What you are asked to do:
Go to the line containing "full speed |" in the records below and print it and every following line exactly, on through the line containing "250.28 us |", then stop.

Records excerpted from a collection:
====

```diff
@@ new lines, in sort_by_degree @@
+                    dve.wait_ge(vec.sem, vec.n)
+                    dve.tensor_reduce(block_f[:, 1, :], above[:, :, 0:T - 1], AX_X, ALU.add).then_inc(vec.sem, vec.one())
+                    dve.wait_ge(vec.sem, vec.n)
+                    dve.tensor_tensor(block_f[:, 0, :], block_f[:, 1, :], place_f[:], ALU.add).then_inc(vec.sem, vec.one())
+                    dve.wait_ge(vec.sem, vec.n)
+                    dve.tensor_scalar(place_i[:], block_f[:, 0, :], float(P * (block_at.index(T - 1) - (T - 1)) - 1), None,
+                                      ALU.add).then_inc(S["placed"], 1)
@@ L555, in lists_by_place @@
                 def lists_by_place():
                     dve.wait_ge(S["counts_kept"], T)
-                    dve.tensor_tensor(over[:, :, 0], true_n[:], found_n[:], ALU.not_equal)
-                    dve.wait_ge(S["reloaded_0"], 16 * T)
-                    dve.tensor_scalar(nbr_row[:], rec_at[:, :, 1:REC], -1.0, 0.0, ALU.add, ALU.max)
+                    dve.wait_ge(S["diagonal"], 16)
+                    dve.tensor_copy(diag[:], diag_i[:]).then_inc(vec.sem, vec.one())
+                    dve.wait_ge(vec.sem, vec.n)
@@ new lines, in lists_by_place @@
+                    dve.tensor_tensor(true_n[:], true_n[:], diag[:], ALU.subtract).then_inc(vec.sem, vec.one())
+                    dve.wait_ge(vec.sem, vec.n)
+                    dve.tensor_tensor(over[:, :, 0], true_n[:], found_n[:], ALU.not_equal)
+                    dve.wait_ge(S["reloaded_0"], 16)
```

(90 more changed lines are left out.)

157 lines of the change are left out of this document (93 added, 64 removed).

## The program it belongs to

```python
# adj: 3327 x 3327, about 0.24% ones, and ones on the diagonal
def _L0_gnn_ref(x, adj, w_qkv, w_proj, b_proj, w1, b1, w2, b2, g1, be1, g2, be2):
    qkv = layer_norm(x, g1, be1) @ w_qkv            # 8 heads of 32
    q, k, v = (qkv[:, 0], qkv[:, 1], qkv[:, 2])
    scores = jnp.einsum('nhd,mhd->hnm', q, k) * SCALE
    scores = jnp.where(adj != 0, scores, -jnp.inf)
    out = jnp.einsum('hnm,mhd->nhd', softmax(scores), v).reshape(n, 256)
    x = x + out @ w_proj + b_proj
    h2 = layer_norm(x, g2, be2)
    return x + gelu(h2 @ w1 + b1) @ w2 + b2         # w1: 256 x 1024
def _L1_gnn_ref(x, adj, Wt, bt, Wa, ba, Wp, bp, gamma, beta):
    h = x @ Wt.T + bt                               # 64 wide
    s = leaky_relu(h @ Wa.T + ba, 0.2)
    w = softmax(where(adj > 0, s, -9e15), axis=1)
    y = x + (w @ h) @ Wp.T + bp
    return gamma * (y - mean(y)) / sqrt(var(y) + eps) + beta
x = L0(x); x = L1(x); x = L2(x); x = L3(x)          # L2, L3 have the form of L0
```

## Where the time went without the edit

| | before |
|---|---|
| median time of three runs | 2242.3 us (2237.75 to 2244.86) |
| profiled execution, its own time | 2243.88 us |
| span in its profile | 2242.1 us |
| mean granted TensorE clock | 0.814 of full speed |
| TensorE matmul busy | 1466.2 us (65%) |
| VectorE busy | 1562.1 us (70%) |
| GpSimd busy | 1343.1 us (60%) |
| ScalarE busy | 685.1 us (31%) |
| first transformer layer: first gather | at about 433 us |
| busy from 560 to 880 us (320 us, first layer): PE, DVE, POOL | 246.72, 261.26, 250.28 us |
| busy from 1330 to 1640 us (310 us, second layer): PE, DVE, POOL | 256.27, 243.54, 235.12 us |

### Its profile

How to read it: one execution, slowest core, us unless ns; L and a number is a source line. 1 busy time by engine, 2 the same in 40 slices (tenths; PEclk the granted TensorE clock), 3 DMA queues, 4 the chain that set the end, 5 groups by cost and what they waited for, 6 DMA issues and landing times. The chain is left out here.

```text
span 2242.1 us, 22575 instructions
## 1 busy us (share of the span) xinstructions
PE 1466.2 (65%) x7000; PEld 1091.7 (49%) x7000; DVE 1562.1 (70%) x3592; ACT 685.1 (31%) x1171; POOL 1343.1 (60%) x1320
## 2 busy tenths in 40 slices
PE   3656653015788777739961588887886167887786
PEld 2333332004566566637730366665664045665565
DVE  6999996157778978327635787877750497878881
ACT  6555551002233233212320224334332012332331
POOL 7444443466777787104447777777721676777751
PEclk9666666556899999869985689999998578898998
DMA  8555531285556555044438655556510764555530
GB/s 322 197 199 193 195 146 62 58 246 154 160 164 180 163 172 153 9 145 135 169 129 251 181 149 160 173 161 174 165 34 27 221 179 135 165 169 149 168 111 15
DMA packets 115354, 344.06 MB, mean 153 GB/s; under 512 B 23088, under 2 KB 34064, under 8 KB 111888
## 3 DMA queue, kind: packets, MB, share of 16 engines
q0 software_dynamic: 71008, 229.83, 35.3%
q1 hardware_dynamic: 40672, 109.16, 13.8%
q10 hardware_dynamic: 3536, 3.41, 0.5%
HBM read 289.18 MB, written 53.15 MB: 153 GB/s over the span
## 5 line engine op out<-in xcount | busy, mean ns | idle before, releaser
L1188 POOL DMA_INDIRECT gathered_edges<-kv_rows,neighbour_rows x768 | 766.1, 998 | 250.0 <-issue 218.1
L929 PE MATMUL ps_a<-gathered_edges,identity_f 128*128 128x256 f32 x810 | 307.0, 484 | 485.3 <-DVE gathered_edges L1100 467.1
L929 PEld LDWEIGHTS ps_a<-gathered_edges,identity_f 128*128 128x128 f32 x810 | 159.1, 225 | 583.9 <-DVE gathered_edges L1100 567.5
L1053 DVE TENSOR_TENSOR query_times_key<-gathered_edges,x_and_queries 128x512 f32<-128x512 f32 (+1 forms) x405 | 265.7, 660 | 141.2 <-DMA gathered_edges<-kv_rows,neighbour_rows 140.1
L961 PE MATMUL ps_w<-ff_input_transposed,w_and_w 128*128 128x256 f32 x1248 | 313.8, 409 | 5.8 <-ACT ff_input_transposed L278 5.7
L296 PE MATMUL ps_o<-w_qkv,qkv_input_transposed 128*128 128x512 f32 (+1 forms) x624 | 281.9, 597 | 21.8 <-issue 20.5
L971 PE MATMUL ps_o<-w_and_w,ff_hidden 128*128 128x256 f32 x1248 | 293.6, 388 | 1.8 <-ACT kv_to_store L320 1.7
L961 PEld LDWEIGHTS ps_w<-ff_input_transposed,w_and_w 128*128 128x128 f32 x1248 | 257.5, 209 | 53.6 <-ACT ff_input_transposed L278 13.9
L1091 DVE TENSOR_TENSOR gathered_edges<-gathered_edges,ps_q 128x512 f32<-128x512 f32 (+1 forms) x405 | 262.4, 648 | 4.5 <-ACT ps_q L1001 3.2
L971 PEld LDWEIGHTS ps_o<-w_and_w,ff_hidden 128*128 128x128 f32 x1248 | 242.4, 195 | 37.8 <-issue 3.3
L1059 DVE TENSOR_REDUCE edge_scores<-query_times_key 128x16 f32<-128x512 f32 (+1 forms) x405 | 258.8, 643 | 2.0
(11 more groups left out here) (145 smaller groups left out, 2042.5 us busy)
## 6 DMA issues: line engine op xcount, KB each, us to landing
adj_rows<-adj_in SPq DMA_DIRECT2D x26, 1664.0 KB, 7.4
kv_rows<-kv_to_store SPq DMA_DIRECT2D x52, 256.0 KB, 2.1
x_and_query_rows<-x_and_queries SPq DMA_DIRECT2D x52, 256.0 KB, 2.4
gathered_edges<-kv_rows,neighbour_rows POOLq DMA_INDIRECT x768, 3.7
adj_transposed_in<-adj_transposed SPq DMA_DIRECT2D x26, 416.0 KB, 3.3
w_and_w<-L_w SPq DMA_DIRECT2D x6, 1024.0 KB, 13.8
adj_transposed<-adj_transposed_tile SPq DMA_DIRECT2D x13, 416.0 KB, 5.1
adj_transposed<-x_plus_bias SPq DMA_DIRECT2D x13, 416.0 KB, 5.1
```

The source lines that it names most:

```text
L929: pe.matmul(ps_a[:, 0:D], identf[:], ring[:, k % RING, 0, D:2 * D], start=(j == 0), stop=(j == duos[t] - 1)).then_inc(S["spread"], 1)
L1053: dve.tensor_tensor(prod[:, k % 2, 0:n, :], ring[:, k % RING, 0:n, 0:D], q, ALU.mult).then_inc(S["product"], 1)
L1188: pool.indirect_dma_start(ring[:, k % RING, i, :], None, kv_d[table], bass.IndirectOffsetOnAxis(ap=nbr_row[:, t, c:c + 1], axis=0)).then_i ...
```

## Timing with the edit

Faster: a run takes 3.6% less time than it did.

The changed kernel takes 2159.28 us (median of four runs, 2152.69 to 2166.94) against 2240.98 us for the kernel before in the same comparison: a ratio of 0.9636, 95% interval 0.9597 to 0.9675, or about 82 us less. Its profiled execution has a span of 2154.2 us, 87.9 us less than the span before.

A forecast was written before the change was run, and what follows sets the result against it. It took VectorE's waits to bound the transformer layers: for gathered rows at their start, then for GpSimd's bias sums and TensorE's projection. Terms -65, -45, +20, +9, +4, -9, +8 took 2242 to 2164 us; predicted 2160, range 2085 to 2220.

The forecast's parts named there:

====

Exercise response:
| mean granted TensorE clock | 0.814 of full speed |
| TensorE matmul busy | 1466.2 us (65%) |
| VectorE busy | 1562.1 us (70%) |
| GpSimd busy | 1343.1 us (60%) |
| ScalarE busy | 685.1 us (31%) |
| first transformer layer: first gather | at about 433 us |
| busy from 560 to 880 us (320 us, first layer): PE, DVE, POOL | 246.72, 261.26, 250.28 us |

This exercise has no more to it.